Kestenbaum to Auction Fine Judaica, Holy Land Travel

Kestenbaum & Company’s first of two Fine Judaica auctions to be held this Spring will take place on Thursday, May 2nd at 3:00 pm at the company’s gallery in New York City. Featured in the sale will be Rare Books, Manuscripts and Autograph Letters. A second Spring Judaica auction scheduled for June 13th will offer Ceremonial Objects and Graphic Art exclusively.  The May auction of nearly 400 lots includes Holy Land Travel books offered from the Collection of Nathan Lewin, Esq. These books represent in particular, the varied ways over the centuries that the country has been cartographically represented. Further sale highlights include rare books, manuscripts and important letters consigned from illustrious Rabbinic libraries including the Rivkin and Zuckerman families and the late Rabbi Yaakov Yitzchak Halevi Ruderman, founder and Rosh Yeshiva of Ner Israel Rabbinical College, Baltimore.


A broad range of subjects being offered for auction include Americana, Anglo-Judaica, anti-Semitica, Bibles, Chassidic books, children’s books, Passover Hagadahs, Kabbalistic books, Holocaust-era related books, books relating to Jews in 19th and early 20th century China, a number of rare government pamphlets relating to Jews of early 18th century Germany, Zionist related books and Livres d’Artistes.
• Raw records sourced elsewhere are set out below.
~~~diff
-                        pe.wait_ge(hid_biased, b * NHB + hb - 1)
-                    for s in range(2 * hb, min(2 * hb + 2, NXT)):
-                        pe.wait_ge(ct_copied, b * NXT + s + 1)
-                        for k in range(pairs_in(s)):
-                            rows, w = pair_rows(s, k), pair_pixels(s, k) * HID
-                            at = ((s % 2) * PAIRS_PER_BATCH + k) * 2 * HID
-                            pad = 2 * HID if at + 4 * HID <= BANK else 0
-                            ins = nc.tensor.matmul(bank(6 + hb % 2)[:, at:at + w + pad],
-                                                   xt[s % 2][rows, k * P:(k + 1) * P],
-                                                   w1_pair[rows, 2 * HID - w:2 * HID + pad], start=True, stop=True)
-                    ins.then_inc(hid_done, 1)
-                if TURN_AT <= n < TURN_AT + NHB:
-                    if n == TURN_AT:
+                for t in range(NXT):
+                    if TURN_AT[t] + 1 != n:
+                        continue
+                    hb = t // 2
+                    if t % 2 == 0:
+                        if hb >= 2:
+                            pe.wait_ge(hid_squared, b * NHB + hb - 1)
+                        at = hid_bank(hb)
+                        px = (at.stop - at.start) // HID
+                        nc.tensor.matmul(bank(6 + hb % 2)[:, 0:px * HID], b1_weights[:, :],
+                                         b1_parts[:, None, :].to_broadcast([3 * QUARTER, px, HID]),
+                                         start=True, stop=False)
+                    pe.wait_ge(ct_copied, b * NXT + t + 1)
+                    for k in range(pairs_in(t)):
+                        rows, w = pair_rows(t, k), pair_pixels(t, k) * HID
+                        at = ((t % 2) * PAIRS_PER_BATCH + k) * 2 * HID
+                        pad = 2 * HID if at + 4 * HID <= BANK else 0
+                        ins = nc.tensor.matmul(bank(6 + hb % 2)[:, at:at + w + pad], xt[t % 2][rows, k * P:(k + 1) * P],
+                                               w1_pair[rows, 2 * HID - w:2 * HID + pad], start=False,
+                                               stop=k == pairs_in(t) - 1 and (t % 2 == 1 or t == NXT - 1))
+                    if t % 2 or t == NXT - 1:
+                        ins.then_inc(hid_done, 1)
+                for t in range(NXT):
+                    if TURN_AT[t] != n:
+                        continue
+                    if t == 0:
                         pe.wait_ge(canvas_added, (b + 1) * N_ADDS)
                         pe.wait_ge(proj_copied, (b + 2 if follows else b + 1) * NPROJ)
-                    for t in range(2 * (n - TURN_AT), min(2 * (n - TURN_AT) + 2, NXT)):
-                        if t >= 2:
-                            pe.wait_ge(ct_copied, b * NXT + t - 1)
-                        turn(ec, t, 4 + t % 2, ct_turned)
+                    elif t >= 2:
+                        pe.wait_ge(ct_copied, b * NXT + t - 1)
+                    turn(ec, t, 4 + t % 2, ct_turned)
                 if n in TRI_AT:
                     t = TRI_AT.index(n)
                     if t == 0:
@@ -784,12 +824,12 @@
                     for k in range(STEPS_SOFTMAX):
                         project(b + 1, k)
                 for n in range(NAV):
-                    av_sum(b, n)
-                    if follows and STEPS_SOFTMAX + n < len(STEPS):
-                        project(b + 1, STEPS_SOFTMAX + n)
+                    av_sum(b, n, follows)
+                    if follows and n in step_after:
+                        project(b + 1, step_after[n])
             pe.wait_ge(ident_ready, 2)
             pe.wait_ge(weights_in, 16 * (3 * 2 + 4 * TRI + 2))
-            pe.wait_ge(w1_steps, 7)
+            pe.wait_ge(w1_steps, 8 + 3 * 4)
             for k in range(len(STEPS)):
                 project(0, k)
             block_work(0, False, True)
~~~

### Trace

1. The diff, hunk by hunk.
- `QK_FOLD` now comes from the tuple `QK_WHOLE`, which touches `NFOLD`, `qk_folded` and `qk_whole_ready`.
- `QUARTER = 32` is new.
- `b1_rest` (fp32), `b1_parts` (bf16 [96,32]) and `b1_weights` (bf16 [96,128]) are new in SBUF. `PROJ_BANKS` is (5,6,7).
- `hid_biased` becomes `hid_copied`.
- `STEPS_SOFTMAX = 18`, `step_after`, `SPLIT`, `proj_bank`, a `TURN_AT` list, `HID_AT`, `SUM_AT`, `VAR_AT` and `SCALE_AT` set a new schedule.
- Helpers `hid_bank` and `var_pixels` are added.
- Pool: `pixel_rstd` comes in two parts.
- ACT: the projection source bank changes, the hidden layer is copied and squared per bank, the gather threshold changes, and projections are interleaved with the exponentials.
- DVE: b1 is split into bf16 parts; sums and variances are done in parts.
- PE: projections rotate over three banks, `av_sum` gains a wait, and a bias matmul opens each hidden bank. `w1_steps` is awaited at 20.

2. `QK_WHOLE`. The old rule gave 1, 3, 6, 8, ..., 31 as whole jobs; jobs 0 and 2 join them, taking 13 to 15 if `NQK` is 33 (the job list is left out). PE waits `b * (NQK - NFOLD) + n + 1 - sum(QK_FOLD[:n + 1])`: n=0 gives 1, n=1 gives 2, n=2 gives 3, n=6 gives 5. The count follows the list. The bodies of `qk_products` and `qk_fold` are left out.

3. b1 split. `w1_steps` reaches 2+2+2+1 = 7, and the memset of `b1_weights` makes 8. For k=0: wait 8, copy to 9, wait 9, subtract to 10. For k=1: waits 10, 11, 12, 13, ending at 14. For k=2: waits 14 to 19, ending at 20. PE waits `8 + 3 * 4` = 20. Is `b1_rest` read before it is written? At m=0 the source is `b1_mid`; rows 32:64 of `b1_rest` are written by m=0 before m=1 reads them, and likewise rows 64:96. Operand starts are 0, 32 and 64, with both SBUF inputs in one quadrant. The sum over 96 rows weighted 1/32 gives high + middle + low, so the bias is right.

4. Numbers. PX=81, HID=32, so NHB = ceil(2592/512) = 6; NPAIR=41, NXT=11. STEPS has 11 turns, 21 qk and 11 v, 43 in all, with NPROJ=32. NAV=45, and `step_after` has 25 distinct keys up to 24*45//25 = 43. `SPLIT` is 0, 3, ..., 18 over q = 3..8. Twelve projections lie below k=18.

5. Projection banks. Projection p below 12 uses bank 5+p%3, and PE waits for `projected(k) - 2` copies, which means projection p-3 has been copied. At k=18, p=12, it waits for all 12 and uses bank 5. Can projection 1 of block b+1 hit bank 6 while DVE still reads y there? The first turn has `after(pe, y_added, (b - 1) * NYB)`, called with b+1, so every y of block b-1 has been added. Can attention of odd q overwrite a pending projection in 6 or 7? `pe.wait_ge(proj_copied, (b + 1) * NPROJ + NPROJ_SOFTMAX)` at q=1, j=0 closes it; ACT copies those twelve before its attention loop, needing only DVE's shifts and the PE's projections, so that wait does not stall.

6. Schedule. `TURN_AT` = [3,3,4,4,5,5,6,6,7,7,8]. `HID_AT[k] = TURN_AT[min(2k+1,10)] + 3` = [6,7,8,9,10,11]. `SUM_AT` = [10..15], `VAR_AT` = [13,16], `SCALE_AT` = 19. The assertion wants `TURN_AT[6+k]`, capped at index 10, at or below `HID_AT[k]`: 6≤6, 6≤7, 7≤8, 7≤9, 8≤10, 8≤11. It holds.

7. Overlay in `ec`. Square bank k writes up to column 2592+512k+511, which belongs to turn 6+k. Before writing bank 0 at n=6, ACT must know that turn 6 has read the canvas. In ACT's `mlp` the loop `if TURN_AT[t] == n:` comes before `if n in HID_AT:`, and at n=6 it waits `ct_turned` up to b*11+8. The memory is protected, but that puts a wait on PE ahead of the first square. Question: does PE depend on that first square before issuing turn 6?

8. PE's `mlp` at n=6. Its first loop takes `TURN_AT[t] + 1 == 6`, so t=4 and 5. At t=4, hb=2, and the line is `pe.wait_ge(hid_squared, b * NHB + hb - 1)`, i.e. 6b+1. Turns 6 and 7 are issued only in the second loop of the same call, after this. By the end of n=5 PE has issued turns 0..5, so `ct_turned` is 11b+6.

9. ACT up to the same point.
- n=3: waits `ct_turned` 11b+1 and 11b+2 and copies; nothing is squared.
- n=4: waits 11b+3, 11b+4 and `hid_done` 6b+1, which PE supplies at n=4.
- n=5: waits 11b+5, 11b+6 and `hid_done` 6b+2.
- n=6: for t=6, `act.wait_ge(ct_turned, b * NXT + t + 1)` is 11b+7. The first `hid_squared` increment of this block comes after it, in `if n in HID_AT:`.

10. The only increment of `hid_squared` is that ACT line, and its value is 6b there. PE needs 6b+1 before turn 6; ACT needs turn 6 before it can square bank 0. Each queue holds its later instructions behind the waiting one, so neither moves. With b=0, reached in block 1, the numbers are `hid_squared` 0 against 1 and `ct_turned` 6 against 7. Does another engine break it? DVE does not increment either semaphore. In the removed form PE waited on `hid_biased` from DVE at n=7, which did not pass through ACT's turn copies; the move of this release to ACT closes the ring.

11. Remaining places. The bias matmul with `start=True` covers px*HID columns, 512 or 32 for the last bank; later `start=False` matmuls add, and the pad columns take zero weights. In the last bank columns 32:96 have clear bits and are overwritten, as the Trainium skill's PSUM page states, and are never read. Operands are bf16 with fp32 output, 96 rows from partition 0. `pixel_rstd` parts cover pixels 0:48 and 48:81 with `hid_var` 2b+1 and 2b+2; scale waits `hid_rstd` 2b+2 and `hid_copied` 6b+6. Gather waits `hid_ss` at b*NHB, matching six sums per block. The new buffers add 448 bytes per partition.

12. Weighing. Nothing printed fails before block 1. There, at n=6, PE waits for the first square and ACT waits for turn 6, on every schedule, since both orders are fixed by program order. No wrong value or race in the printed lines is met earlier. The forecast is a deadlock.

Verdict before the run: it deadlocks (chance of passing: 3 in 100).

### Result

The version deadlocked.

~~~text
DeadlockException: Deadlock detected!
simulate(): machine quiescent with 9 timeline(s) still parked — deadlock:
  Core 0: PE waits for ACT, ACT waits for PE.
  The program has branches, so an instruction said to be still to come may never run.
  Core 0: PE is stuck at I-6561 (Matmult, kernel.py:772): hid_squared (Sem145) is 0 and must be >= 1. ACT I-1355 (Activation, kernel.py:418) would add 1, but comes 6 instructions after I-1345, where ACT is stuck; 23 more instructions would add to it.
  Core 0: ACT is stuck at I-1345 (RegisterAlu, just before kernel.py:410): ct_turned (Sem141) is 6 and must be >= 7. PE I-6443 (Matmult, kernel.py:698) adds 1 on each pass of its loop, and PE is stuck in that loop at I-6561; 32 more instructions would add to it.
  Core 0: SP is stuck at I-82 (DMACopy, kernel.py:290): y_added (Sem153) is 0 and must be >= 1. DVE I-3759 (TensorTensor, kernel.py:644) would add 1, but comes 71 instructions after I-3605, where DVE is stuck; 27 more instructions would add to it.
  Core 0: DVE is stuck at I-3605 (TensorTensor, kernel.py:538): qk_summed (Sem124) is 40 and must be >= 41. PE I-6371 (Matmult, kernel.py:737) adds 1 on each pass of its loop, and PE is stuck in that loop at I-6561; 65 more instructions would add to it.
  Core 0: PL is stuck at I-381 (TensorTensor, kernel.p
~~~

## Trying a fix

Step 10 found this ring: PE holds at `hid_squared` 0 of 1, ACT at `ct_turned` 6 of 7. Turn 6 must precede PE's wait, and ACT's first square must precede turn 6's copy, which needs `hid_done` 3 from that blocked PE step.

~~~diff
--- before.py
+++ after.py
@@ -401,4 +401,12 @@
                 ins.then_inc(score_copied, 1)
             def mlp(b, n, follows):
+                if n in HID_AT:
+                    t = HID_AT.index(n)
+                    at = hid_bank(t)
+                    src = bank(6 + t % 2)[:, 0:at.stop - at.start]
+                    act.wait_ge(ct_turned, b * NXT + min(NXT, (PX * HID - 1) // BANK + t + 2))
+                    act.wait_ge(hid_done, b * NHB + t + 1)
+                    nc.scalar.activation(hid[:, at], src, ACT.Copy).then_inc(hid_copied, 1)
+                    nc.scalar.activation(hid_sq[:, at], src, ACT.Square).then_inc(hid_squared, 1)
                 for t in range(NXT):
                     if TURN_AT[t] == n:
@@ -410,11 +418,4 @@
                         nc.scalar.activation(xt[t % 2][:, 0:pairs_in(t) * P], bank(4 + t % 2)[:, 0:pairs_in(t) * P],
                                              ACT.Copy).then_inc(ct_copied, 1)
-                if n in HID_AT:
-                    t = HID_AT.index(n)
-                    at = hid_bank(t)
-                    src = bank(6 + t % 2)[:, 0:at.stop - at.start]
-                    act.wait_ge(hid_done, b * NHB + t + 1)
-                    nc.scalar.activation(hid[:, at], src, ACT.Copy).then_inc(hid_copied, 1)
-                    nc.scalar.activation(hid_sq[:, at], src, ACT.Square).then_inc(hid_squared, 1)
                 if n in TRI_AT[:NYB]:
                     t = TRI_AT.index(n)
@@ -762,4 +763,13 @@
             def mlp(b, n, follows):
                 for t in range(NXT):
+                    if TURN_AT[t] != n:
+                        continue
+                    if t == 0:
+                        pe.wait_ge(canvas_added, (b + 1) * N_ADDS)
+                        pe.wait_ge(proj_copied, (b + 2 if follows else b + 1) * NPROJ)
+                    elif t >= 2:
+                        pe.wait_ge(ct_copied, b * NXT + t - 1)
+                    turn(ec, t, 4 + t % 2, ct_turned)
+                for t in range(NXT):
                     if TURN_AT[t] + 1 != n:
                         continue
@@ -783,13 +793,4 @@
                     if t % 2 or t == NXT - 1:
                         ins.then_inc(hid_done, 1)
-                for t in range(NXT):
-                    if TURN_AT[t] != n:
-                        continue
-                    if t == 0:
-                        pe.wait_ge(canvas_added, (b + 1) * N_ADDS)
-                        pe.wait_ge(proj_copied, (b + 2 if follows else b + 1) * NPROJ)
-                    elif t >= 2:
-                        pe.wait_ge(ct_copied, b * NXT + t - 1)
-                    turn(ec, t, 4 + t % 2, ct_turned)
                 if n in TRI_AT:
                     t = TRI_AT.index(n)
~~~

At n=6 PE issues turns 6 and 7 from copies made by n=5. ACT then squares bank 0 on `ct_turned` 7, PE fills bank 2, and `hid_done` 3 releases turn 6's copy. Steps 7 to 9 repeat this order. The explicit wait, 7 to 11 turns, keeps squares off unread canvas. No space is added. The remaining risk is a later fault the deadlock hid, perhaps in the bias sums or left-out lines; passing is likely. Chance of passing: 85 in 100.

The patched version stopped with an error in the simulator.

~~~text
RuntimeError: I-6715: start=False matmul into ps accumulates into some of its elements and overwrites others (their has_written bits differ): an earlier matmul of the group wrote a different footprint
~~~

An exceptional lot of American Judaica is a large, visually striking illuminated Hebrew manuscript of the Book of Psalms, handwritten and illustrated by Morris Weingberg, Chicago, 1910-12.  Using clear Hebrew calligraphy accompanied by delightful explanatory folk illustrations, the artist has designed a highly creative and captivating example of Jewish Americana. The pre-sale estimate is $70,000-90,000 (Lot 342).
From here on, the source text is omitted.